This year marked the first season of the FIA GT1 World Championship, a global event sanctioned by the Fédération Internationale de l'Automobile (FIA) and promoted by the Stéphane Ratel Organisation (SRO). And GT, for those as oblivious to car terms as me, stands for Gran Turismo (in Italian) or Grand Touring (in English), which are race cars that are based on standard production road cars, and conform to strict GT1 regulations. The FIA GT1 event brings together "Six iconic brands Aston Martin, Corvette, Ford, Lamborghini, Maserati, Nissan" to a race that features "12 teams, 24 cars and 48 of the world's leading drivers [competing] on 10 of the leading circuits on four continents." London-based Interstate Associates, a firm with plenty of motor sport work experience, produced a comprehensive identity for the championship.
GT1 sketch and its inspiration: 'rom the elegant lines, silhouettes and contours of GT car surfacing.'
I have to admit that my first impression — which took all of five seconds to render — was to draw a frown. Great, just some fast-paced-looking-thing with gradients. But in the next five seconds, I smiled, as I quickly saw the "G", "T", and "1" come together in a single icon. Pretty great use of counterspace. The accompanying typography provides a nice, Swiss-looking balance to the otherwise bombastic icon, and it works quite well. As you strip away the layers of gradients, the logo loses most of its appeal, but this is an identity that lives on full-color liveries of cars that spare no expense and it exists for television and internet consumption — it even passes the "will it embroider?' question.
1-color applications: with gradients, no gradients, and just black and white.
Matching logos for the FIA GT2 European Championship and FIA GT3 European Championship.
It took a few more hundreds of seconds to like the gradients, which I eventually did, after seeing the extent of the identity and how everything comes to life with a bit of help from the shading.
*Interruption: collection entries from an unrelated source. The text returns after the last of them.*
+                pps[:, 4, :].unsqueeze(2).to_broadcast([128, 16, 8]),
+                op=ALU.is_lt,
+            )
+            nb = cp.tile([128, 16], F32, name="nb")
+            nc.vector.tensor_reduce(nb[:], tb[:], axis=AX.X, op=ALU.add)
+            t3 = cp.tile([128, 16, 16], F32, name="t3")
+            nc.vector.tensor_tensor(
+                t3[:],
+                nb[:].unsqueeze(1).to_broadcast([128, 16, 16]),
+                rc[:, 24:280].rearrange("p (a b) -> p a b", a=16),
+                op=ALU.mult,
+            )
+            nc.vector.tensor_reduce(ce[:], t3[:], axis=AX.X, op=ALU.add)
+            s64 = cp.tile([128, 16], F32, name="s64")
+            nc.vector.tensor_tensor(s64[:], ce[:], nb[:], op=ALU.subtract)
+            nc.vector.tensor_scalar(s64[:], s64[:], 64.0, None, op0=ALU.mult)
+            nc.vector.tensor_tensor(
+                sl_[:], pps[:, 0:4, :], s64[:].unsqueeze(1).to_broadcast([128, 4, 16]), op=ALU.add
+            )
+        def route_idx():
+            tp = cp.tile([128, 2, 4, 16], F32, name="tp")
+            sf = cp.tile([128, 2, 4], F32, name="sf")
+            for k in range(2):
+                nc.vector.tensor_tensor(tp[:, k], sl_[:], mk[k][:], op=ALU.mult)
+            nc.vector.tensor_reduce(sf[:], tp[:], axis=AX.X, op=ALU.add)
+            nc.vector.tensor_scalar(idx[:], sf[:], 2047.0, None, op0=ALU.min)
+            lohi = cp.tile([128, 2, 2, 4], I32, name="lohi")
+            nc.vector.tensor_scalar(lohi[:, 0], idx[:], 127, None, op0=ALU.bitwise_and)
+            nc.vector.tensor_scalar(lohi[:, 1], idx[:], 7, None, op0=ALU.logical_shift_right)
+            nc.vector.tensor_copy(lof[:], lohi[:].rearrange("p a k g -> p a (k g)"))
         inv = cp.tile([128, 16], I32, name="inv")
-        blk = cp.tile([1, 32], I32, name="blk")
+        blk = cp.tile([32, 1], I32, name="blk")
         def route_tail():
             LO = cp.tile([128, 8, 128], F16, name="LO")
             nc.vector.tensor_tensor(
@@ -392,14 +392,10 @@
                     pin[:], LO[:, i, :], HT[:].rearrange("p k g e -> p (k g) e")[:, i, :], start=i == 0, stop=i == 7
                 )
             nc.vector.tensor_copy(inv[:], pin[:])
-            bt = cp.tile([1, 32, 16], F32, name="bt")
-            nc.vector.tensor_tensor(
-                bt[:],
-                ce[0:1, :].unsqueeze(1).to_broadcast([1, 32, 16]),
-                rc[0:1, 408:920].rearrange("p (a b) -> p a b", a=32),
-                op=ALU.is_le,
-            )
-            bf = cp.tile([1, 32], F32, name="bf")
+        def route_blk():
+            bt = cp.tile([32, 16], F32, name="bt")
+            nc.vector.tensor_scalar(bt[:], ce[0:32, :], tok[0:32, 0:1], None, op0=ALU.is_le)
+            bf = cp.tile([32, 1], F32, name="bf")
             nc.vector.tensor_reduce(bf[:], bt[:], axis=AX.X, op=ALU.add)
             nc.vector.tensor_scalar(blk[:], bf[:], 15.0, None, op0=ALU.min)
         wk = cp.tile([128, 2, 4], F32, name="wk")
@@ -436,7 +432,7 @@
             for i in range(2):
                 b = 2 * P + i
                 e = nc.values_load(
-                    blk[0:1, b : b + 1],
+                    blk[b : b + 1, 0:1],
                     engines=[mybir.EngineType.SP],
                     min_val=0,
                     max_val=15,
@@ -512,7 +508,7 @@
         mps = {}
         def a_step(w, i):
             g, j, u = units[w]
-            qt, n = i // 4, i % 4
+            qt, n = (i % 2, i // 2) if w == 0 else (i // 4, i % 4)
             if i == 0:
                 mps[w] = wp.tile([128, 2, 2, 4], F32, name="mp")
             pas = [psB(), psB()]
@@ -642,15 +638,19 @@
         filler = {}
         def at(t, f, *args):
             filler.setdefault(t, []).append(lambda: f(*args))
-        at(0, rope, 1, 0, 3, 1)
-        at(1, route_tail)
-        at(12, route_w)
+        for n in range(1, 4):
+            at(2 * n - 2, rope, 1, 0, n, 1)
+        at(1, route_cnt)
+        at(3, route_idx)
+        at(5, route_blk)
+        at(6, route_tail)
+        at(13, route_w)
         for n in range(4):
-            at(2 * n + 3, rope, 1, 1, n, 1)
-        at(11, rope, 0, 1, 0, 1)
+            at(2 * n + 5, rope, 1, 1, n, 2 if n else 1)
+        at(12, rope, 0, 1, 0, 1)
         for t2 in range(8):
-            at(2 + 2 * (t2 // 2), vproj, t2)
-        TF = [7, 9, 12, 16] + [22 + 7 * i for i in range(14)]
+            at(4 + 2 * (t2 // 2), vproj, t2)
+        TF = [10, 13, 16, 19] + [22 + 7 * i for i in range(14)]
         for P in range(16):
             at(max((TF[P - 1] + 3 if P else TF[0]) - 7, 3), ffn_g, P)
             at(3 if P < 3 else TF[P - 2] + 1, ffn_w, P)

Everything feels like it's a car going at hundreds of miles an hour, and that's not a bad thing in this context. I really like how the visual language extends across the flags and into the car graphics. I'm a firm believer of designing sans gradients, but applications and executions like this one show that when done well, it looks swell.
Lock-up for each race around the world, above. Flags for each country, below.
And flags for car number panels and pit-boards.